Researchers Warn: 'Poisoning' the Internet Threatens Behavior of Models Like ChatGPT

Researchers have warned that language AI models, such as ChatGPT and Gemini, can be manipulated by introducing misleading texts on the internet — known as 'data poisoning' — leading to the production of incorrect or ambiguous content.
Summary of Findings
Teams from the UK Centre for AI, the Alan Turing Institute, and Entropic conducted a training experiment that showed that introducing about 250 contaminated documents is sufficient to negatively impact the outputs of the models. After that, the models produced vague and unreliable texts, demonstrating the ease with which malicious actors can influence the behavior of systems.
How is the attack carried out?
The attack relies on spreading fake or contaminated articles and posts in public places on the internet (personal websites, blogs, Wikipedia, etc.), making this material part of the dataset that is later used to train or update the models. According to the researchers, creating about 250 contaminated articles may be enough to change the model's behavior.
Why is this dangerous?
Most models are trained on public data from the internet, so any forged content becomes a potential source for learning.
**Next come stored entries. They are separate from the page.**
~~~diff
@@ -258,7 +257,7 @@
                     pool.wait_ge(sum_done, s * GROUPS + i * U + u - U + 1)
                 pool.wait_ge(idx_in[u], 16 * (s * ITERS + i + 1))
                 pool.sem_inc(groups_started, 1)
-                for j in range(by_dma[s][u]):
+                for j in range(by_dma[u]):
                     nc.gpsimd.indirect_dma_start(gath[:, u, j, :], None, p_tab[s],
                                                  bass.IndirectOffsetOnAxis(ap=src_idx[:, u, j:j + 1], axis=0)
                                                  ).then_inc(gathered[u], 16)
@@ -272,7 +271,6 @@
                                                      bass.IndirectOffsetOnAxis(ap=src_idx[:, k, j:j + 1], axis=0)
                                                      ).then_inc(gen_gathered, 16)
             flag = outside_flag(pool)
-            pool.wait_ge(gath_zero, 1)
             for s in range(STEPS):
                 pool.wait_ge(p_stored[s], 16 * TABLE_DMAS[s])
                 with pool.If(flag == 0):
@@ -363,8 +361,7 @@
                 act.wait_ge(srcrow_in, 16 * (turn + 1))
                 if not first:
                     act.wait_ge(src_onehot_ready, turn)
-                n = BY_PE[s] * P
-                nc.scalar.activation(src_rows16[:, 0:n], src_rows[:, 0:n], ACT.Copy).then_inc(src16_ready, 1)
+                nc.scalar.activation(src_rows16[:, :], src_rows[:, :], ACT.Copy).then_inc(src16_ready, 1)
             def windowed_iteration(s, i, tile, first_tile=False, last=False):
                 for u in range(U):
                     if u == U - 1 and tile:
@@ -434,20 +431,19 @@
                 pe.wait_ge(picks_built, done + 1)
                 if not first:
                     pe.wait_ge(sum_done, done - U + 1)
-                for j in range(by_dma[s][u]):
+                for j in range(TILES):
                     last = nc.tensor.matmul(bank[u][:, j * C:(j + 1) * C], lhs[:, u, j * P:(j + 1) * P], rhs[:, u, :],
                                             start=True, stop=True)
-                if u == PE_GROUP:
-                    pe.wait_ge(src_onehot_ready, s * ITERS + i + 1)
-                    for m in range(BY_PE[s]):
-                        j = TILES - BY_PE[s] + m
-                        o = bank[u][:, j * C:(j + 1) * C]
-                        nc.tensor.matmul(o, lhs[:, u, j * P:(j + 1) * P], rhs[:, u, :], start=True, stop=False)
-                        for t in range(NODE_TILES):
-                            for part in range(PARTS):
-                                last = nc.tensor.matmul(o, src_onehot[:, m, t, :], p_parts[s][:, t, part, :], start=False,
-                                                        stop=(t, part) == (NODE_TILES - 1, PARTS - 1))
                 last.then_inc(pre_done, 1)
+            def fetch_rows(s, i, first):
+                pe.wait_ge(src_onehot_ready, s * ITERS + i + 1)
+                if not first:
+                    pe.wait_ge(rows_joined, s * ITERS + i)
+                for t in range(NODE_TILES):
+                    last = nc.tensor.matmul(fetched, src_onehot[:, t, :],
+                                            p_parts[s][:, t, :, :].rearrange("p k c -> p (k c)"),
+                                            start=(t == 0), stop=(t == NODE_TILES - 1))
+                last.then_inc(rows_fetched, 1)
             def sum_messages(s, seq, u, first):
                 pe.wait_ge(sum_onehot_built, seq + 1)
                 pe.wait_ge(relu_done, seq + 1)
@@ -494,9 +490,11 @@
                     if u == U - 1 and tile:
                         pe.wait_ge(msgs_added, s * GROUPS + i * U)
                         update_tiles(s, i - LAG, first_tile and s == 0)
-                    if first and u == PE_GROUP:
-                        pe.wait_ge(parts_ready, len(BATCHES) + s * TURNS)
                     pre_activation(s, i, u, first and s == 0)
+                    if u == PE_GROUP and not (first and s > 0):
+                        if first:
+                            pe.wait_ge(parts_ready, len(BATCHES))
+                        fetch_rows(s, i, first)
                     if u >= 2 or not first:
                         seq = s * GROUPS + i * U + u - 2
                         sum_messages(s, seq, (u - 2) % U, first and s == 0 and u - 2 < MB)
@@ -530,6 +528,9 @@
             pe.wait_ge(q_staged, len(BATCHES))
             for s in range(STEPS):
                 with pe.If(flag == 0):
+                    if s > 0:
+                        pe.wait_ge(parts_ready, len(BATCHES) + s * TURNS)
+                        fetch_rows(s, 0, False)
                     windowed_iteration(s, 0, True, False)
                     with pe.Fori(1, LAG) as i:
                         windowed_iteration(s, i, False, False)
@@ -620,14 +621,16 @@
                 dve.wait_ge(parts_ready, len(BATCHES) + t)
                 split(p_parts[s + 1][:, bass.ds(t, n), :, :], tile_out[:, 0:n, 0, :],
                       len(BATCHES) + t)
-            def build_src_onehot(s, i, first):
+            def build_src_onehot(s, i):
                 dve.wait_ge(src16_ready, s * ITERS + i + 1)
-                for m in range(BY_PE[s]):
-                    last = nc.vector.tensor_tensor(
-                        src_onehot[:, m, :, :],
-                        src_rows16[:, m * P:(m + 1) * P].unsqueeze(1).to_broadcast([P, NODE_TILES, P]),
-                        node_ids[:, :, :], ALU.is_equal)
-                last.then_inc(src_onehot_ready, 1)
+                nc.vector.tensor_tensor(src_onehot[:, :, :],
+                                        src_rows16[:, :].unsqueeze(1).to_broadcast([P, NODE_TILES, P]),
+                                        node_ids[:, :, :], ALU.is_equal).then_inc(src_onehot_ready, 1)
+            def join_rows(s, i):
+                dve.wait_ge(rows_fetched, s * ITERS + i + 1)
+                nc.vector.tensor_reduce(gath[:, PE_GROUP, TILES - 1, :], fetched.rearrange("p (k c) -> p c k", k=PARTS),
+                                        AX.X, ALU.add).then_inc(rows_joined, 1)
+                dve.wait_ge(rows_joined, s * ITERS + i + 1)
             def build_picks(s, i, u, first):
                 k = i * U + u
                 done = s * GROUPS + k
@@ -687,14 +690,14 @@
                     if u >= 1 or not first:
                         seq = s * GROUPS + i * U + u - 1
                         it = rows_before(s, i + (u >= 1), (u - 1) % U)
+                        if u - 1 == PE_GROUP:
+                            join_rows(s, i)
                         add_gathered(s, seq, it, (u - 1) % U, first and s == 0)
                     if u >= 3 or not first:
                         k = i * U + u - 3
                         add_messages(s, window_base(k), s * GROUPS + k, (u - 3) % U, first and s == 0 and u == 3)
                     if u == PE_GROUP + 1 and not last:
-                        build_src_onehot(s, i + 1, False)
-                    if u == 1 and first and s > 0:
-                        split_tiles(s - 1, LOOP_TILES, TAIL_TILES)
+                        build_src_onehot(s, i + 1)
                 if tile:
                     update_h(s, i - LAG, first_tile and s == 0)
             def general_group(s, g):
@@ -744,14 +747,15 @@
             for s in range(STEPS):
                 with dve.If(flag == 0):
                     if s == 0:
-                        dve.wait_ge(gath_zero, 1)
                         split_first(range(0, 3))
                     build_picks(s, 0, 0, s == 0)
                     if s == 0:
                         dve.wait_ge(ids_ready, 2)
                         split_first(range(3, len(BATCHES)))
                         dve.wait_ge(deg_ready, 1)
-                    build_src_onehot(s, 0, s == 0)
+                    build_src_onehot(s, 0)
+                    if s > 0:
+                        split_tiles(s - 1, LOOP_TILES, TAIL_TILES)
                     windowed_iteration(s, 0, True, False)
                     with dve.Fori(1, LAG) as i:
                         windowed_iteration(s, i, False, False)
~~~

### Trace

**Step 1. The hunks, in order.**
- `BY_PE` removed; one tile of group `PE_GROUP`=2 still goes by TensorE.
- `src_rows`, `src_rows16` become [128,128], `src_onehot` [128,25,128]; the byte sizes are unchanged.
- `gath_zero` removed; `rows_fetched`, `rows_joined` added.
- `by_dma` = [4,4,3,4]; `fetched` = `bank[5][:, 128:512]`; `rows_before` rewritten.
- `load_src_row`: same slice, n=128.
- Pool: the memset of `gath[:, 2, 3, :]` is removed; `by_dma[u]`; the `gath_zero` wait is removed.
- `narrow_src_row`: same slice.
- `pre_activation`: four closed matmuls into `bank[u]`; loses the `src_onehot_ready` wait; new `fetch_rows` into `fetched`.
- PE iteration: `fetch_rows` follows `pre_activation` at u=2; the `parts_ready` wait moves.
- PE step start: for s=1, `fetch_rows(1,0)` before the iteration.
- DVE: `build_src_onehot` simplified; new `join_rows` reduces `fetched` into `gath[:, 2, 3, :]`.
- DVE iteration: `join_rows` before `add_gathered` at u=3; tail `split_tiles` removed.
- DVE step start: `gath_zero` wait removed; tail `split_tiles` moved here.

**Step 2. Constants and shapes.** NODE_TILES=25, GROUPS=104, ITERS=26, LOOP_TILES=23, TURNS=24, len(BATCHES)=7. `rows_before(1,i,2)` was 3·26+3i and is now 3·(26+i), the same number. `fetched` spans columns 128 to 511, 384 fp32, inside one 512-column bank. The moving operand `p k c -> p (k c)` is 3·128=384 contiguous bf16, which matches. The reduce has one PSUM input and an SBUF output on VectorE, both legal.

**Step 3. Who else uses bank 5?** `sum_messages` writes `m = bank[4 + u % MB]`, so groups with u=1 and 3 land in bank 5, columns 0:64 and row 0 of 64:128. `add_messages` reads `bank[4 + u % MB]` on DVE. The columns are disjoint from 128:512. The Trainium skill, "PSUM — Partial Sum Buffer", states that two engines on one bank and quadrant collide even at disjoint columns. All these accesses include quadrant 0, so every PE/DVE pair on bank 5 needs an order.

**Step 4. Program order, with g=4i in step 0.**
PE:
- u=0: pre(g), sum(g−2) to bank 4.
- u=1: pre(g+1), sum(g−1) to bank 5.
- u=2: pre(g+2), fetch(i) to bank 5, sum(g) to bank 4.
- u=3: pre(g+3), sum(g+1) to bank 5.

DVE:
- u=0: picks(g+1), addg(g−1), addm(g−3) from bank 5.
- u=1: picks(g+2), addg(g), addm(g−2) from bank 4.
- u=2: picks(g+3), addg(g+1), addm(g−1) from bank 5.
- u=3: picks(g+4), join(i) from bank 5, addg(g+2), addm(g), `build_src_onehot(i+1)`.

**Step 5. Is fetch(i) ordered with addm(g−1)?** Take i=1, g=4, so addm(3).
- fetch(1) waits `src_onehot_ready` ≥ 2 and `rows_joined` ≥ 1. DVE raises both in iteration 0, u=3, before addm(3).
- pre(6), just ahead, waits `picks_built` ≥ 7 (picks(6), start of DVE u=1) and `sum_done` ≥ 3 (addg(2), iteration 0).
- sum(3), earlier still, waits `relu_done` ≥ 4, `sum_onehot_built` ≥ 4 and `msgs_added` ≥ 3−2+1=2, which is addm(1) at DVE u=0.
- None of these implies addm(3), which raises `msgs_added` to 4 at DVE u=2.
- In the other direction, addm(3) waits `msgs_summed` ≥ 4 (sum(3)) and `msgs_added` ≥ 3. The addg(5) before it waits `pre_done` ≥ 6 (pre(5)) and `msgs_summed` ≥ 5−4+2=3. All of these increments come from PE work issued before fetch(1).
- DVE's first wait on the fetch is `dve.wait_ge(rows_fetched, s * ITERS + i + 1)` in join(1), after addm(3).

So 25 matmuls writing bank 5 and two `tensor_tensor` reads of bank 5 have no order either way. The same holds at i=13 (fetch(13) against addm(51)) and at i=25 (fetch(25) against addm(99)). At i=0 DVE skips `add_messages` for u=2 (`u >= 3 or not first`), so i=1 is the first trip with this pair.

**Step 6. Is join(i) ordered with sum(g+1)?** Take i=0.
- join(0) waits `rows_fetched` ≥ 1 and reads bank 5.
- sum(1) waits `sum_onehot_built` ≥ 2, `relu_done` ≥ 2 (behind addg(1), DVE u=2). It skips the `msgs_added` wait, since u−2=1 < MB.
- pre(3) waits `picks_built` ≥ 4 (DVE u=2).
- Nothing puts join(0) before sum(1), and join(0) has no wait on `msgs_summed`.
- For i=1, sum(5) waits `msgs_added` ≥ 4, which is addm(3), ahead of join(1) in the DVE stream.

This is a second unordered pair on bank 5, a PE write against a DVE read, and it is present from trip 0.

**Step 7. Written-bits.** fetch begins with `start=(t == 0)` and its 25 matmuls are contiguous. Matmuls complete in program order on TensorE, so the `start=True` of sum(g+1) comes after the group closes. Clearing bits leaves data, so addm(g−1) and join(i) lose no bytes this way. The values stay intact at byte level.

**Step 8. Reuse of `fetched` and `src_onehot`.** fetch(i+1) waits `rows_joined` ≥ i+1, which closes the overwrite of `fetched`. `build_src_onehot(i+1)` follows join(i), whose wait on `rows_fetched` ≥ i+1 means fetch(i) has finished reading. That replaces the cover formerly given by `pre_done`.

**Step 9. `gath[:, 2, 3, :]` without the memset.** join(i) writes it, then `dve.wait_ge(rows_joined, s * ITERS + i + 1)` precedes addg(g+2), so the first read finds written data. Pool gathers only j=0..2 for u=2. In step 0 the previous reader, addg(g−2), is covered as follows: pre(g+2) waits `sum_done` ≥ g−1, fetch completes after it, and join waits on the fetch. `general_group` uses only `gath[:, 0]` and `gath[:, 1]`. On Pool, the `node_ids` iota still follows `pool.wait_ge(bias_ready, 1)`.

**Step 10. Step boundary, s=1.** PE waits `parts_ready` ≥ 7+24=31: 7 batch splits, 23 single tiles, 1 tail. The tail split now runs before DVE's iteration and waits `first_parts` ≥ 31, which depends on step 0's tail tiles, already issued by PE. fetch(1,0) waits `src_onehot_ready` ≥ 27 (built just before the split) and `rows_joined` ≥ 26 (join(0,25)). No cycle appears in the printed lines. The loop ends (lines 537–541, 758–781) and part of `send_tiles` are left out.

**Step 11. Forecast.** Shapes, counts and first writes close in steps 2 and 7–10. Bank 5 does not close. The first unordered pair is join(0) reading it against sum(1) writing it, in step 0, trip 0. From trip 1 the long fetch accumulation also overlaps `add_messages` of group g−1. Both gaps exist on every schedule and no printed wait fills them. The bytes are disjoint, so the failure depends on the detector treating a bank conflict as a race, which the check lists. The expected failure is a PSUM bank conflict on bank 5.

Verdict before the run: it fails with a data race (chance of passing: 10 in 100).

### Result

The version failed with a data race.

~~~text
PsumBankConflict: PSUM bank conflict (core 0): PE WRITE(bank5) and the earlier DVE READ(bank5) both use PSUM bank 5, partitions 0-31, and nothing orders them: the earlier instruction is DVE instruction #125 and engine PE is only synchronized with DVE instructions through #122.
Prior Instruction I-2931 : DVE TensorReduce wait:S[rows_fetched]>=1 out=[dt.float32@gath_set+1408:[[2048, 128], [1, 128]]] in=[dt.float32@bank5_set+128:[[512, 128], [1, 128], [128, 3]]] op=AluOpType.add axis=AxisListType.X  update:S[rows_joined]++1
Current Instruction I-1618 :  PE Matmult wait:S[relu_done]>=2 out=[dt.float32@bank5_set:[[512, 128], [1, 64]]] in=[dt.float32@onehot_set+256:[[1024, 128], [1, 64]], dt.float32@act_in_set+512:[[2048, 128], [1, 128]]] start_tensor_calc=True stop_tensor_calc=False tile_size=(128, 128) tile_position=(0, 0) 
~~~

Data poisoning undermines reliance on AI for sensitive tasks (medical, legal, security).
The attack is relatively easy to execute and its risks are widespread because victims may not quickly detect the manipulation.
Recommendations from Researchers and Expected Impacts
Researchers call for:
Strengthening filtering and validation mechanisms for data sources before using them in training.
Developing tools to detect contaminated content and mechanisms to trace the source of data.
Imposing strong transparency standards in AI model update processes.
Researchers point out that failing to take effective action may limit the safe reliance on AI in vital areas.